Which lines have the string "None"? Copy all of them from the entries below.

- Opening Delimiter -

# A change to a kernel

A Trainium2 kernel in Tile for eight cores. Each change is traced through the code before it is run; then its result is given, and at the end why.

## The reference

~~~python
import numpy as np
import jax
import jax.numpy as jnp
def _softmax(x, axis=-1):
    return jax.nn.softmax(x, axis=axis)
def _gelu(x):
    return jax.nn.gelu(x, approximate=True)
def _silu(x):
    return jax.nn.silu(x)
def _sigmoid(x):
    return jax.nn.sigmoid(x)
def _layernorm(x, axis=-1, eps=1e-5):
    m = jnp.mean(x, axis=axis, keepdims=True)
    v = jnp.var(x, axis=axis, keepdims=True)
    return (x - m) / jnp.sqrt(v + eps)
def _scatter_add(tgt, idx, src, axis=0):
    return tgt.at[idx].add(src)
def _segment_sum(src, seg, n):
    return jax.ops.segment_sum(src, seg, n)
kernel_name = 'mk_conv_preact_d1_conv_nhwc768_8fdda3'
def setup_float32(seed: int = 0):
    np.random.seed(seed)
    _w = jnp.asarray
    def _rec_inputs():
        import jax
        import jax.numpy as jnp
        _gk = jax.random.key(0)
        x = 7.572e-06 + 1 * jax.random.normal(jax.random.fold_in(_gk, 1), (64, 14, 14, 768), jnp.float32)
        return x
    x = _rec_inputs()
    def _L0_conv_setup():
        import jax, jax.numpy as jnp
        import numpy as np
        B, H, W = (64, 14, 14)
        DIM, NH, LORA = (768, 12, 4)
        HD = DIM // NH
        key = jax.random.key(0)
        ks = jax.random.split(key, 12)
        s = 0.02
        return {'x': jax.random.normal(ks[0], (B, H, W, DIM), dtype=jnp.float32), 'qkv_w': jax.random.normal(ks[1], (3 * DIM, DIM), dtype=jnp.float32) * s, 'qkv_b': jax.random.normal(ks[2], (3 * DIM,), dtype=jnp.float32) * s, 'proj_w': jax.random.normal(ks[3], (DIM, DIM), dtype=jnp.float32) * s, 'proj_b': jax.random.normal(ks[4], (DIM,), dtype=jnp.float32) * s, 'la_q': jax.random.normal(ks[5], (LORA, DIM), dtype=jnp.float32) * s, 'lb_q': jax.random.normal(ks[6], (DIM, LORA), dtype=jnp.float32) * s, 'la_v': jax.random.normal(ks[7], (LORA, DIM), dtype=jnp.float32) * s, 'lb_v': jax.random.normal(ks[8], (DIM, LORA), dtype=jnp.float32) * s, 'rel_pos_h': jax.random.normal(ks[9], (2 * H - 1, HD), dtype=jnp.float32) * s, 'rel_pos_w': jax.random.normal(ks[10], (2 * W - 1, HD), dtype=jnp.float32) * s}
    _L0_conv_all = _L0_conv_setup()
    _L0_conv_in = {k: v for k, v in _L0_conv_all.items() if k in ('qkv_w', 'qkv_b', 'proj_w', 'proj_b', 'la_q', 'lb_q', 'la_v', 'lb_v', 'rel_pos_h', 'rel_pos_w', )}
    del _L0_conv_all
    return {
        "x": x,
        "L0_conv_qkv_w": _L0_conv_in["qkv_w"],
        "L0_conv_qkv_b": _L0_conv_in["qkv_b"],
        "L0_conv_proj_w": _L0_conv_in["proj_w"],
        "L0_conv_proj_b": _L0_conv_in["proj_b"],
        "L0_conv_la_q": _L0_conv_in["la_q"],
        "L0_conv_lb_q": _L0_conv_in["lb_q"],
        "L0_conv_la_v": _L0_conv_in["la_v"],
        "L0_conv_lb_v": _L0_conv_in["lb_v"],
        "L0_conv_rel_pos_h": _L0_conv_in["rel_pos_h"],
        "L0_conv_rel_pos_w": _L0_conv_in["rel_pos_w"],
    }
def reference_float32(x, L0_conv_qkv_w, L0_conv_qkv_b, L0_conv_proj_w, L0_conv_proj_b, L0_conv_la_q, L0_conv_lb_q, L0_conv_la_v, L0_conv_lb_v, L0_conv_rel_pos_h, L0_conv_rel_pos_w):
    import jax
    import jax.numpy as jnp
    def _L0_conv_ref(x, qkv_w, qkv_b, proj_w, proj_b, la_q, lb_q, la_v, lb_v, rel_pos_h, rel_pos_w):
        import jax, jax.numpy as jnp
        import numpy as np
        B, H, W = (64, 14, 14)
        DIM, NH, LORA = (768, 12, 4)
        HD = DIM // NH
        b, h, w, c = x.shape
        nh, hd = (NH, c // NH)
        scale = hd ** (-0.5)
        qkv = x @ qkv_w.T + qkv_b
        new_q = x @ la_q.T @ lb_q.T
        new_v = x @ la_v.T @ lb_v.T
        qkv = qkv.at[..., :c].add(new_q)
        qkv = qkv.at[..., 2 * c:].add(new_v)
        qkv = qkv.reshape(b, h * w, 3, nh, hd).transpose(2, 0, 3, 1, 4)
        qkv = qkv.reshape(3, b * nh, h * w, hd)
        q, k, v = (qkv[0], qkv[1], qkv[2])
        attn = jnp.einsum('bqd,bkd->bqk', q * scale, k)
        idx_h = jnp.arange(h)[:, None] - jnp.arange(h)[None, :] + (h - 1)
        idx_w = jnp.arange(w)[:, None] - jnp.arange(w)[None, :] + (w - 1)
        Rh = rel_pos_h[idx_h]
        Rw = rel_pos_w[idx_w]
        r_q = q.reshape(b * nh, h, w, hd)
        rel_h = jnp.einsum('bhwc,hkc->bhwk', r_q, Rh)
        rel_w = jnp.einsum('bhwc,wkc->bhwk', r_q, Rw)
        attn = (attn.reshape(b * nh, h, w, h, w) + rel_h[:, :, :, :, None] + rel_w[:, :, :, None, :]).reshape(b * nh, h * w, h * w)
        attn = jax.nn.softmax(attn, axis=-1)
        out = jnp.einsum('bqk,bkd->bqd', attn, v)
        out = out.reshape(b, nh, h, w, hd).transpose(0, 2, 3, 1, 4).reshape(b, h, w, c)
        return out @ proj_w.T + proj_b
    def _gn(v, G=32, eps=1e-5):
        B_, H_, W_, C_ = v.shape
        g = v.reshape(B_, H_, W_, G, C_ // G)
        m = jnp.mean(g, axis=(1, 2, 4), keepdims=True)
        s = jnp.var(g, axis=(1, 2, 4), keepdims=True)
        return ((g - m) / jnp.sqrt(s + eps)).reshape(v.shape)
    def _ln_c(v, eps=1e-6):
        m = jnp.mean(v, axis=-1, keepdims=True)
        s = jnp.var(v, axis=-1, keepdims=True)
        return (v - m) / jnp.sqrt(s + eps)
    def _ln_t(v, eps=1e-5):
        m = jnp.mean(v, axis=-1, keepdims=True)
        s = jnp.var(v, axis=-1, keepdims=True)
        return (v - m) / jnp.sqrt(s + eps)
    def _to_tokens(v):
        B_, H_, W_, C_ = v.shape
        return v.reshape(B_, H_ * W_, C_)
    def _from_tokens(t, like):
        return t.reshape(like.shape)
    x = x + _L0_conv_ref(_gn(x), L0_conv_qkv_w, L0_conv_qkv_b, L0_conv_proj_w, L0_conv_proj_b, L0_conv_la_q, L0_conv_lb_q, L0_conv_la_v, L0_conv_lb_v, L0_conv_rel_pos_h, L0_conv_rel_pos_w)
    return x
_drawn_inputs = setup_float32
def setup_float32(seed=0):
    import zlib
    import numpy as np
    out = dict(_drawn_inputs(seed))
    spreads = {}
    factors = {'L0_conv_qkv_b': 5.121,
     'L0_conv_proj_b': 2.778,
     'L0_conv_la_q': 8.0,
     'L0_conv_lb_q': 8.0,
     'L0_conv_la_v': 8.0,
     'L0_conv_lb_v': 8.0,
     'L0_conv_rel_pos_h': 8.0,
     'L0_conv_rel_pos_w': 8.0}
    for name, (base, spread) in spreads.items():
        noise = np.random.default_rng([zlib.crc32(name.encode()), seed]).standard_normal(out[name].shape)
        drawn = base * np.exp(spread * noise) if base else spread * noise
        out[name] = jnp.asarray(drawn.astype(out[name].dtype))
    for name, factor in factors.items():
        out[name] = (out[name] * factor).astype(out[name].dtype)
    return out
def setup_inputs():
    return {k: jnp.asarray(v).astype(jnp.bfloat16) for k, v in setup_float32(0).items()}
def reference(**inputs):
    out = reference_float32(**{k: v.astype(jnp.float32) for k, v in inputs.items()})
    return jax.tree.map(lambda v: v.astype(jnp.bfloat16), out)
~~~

- Closing Delimiter -

• _EXERCISE OUTPUT_:
        idx_h = jnp.arange(h)[:, None] - jnp.arange(h)[None, :] + (h - 1)
        idx_w = jnp.arange(w)[:, None] - jnp.arange(w)[None, :] + (w - 1)
        attn = (attn.reshape(b * nh, h, w, h, w) + rel_h[:, :, :, :, None] + rel_w[:, :, :, None, :]).reshape(b * nh, h * w, h * w)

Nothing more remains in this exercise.